How the UK Government Spun 136 People into 7 Million -- a radio show looked into the government's claim of 7 million illegal filesharers and discovered it came down to 136 people in a survey admitting they'd used it.
But when I read the original article at PC Pro, I was moved to reply:
Your headline is more misleading than what the government originally reported. The 136 was 11.6% of the responses to a "survey of 1,176 net-connected households". That's a good sample size for a survey.Why is it possible (if you ask a well-worded question and pick people randomly) to accurately gauge what's happened in a large population by asking only 1,000 people to respond to a survey?
[pinero50 says "Extrapolating 3.9 million from a sample of ~1000 odd still seems pretty suspect to me." Pinero, I know it seems strange, but that's a basic thing you learn when studying statistics. A sample size on the order of 1,000 gives very accurate results, if picked randomly.]
There were problems, including having an interested party be involved in the research, but a more sensible comparison would be 3.9 million (mentioned at the end of the article) vs 7 million.
Commenters are right to question the wording used in the survey. If it just mentioned file-sharing, all bets are off as to how many people share illegally.
It's counter-intuitive at first. But try this thought experiment: Imagine a silo full of grains of corn. You want to pull some out and examine it to get a sense of the quality of the corn. Imagine that this is a high-tech silo, and the corn gets thoroughly mixed, so if you reach in and pull out a scoop, it will be a good random sample of the corn.
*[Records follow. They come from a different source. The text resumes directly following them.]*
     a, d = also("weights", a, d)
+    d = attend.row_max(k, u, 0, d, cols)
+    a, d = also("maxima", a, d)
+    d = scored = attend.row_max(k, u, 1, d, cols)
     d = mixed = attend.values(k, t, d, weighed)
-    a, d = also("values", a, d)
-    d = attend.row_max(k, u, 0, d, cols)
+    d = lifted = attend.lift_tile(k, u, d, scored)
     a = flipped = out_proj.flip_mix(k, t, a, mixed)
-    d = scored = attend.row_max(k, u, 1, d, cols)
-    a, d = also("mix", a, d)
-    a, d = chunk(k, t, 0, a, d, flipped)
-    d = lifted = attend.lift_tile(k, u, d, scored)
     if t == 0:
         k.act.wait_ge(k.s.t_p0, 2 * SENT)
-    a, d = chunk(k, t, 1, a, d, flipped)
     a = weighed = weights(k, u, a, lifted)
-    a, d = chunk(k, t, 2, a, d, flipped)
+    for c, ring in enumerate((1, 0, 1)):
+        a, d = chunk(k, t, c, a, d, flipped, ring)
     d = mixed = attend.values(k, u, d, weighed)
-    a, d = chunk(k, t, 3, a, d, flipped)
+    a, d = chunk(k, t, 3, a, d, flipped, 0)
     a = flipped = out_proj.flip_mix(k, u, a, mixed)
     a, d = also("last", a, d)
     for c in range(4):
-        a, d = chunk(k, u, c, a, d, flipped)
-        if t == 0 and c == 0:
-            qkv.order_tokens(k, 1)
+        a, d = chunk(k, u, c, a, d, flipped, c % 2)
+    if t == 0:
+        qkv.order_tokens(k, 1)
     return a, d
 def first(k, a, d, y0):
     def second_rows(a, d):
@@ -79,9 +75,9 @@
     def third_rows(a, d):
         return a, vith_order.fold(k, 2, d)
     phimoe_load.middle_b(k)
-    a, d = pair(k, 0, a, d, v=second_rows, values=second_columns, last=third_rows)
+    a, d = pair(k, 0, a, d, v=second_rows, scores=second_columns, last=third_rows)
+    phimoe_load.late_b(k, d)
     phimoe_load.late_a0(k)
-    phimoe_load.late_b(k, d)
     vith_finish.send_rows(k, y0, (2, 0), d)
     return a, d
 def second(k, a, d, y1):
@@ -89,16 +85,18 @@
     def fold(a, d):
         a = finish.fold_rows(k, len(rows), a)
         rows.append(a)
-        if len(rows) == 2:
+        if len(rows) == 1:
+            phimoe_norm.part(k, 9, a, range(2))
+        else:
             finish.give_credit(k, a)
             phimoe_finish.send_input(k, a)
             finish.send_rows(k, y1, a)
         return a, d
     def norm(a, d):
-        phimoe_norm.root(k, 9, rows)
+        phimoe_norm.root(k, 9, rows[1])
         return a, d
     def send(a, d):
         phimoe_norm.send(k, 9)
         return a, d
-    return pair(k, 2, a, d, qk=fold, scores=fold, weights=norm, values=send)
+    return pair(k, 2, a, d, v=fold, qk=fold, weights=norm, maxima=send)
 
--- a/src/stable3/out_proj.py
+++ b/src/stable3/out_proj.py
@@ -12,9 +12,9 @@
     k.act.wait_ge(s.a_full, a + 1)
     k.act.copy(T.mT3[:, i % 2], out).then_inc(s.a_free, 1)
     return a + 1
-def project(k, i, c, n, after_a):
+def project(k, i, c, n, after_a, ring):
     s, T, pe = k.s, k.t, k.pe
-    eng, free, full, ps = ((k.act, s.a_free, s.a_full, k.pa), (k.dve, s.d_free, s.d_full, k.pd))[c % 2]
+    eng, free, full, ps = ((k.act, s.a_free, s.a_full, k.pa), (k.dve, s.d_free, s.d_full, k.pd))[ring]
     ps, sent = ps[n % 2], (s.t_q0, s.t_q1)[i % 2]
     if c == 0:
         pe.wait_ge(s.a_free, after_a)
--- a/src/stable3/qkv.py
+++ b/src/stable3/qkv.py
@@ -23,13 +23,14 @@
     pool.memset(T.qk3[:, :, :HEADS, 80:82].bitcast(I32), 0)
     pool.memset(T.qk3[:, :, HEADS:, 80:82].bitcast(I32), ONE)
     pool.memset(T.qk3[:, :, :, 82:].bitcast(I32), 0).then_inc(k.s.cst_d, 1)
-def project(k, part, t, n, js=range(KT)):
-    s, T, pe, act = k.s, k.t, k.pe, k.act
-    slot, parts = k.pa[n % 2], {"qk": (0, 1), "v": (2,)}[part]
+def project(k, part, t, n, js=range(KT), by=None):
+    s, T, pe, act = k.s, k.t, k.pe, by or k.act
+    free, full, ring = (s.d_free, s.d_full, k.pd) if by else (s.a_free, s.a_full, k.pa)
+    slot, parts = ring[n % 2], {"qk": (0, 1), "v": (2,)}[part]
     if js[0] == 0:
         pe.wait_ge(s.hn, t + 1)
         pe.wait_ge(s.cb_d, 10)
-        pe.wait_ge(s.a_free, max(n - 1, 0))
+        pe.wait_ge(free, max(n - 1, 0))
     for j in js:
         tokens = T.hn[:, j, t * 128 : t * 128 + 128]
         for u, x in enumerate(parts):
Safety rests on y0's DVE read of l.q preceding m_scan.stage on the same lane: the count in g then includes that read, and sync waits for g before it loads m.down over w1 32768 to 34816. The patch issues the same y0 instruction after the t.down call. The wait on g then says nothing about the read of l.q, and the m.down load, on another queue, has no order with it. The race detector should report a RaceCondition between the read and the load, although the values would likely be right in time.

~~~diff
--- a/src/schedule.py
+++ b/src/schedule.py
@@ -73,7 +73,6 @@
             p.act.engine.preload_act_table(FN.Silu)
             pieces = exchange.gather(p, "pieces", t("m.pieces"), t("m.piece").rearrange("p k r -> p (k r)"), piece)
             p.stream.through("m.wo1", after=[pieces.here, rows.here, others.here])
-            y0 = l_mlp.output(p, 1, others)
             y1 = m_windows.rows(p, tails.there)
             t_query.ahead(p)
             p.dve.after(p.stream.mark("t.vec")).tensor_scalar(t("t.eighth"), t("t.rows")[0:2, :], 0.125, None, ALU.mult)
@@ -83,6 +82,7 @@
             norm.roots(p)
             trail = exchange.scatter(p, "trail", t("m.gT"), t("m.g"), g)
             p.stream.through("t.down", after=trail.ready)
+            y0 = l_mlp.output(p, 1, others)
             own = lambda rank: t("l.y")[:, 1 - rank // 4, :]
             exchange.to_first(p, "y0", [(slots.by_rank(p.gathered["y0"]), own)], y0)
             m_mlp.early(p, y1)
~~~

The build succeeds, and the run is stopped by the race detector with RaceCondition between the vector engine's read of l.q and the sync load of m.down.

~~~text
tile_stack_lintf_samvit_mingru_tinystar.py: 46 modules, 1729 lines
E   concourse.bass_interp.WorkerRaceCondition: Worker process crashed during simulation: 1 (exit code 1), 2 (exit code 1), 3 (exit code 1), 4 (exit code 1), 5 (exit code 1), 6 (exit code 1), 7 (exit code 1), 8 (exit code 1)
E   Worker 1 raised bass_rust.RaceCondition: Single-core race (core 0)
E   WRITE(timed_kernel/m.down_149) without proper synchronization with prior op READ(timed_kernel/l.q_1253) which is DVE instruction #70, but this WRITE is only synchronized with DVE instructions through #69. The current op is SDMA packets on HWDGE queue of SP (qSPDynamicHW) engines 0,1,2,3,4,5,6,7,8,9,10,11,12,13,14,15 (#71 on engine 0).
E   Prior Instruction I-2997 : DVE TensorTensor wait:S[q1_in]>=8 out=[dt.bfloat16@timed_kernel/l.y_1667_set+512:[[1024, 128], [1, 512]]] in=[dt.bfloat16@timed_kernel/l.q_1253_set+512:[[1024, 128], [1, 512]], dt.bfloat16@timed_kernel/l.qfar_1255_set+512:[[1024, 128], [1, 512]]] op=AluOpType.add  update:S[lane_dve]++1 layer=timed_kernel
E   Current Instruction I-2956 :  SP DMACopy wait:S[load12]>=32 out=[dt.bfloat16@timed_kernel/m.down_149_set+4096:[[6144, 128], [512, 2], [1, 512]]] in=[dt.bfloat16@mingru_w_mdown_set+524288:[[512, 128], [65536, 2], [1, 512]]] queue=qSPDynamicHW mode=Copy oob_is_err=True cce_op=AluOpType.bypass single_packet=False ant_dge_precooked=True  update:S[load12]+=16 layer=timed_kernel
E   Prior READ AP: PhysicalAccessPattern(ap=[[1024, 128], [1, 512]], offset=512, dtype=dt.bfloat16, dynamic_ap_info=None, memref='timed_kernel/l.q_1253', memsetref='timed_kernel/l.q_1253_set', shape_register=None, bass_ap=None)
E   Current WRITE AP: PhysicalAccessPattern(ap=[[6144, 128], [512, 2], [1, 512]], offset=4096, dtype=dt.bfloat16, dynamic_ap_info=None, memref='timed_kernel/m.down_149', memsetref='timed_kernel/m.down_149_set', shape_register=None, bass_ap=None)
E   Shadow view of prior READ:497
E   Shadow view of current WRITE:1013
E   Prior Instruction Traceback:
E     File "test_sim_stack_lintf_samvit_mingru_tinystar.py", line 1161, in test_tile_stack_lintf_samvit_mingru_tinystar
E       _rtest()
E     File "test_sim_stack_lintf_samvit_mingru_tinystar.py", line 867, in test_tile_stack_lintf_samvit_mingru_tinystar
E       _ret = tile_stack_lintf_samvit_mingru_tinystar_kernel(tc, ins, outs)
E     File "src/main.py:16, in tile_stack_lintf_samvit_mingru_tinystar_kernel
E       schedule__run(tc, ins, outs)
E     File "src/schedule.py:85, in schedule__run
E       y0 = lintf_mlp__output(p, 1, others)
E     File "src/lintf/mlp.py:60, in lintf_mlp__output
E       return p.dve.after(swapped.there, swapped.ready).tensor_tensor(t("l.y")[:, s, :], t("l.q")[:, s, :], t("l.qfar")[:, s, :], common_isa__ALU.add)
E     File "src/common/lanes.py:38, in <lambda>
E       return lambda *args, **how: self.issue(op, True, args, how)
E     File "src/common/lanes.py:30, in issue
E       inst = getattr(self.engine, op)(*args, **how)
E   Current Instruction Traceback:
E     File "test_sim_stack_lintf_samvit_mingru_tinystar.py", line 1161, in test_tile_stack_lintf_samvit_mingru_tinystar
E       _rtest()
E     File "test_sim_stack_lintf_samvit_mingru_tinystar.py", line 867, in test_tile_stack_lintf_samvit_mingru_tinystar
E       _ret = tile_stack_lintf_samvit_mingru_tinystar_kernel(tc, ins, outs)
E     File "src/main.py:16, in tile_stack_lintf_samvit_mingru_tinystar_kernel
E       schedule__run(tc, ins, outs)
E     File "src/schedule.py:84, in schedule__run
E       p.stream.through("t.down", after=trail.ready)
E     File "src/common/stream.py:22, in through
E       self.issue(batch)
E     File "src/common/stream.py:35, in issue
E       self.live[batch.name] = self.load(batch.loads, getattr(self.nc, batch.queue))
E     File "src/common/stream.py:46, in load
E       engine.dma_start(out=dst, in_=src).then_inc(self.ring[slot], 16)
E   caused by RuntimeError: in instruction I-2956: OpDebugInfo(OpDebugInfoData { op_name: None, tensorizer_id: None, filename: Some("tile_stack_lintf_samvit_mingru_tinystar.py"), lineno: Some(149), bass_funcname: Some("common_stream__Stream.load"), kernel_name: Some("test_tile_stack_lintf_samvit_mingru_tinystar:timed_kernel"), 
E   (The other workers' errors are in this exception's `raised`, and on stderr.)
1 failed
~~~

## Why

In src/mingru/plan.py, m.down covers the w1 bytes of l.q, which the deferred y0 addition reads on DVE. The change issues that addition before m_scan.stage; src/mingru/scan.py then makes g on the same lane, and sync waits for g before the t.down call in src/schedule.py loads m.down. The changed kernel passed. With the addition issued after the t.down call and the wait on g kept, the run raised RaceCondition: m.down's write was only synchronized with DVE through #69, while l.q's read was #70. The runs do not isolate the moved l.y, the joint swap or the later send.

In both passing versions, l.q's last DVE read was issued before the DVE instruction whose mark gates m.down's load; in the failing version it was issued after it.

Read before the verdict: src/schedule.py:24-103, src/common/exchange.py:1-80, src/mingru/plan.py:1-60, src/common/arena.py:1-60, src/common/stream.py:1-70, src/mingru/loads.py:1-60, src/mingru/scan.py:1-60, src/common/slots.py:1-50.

Can you see that it doesn't really matter whether the silo is 10 feet tall or a hundred? The cup of corn you pull out should give you a sense of what's in there, as long as there's not too much variability (i.e., as long as the kernels as all close to the same size, water content, etc).
The people surveyed are like the kernels in the scoop. In statistics courses, you learn to put together something called a confidence interval, so you can come up with a precise way of talking about how accurately the sample reflects the population. You end up with something along the lines of: "We're 95% sure that 3.9 million people are doing illegal file-sharing, with an error margin of .05 million."
A more accurate (and less attention-grabbing) title? Perhaps How the UK Government Spun 3.9 Million People into 7 Million. But who'd buy your news if it weren't inflammatory?
*My title takes off from a charming little book called How to Lie with Statistics, by Darrel Huff, written in 1954, an enjoyable and educational read.